Regisseur Nichols zeigt, dass die Lovings weder Aktivisten noch strahlenden Kämpfer waren. Sie sind zufällig zu Helden geworden, weil sie ihre eigene Situation verbessern wollten: Mildred schreibt 1963 einen Brief an Robert F. Kennedy, den damaligen Justizminister – es geht ihr schlicht um das Recht, im Staat Virginia leben zu dürfen. Der Brief gelangt zur Bürgerrechtsorganisation „American Civil Liberties Union“.

 

Zermürbend + wenig glanzvoll

 

Dort wittern zwei ehrgeizige Anwälte, Bernard Cohen und Philip Hirschkop, einen historischen Prozess, der die Vereinigten Staaten verändern könnte.
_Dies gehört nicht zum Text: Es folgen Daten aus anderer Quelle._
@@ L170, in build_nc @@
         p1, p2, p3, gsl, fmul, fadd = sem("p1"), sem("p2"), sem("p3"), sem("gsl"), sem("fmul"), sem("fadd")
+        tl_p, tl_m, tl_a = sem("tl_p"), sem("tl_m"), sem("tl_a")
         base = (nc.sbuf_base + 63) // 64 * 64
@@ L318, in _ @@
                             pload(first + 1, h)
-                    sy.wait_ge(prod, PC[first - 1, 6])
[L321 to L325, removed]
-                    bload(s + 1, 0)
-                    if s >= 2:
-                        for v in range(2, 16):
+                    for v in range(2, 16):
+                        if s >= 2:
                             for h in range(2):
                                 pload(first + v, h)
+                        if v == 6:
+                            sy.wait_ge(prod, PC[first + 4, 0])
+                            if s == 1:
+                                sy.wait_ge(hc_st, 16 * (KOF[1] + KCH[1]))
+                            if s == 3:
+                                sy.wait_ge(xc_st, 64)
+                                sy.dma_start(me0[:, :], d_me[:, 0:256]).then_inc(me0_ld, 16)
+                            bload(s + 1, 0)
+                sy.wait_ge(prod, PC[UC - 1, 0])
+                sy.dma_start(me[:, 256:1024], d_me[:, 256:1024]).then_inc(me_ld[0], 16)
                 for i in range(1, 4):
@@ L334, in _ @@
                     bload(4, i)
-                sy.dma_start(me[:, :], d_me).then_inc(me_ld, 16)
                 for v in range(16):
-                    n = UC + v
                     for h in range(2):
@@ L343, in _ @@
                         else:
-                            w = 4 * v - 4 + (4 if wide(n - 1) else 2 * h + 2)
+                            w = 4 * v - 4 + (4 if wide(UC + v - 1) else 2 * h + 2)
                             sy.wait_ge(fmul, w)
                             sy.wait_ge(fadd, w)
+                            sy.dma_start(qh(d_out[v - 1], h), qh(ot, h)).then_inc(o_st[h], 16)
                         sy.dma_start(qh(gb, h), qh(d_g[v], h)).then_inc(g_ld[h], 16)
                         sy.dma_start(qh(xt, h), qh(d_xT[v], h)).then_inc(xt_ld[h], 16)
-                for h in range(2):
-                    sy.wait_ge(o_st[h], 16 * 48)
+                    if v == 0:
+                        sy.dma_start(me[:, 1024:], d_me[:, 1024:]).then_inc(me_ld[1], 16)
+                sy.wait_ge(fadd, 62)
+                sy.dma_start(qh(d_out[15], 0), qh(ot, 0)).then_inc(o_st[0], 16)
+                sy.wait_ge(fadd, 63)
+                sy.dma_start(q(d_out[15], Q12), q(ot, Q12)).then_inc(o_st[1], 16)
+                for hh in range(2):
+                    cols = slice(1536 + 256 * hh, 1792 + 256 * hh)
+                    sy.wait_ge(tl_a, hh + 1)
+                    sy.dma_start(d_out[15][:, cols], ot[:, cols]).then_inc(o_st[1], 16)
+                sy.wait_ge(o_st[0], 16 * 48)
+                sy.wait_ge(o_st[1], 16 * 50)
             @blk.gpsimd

Am 12. Juni 1967 findet die Gerichtsverhandlung statt. Der Rest ist Geschichte: Bis heute feiern nicht nur die rund 4,3 Millionen Paare unterschiedlicher Hautfarbe an diesem Tag in Amerika den „Loving-Day“.

 

Das Besondere am Film „Loving“ ist der ruhige, unaufgeregte Ton. Es gibt keine mitreißenden Reden und Pamphlete, keine überzeichneten Bösewichte und, trotz des Teilerfolges, kein glorreiches happy end. Regisseur Jeff Nichols ist klar, dass sich seit den 1960er Jahren zwar einiges getan hat, Rassismus in den USA aber immer noch zu spüren ist. Der Film hat einige Längen, doch er zeigt eindrucksvoll, dass der Weg zu einer legalen Ehe zermürbend und wenig glanzvoll war. Es braucht nicht immer die große Revolution, um den Lauf der Geschichte zu verändern.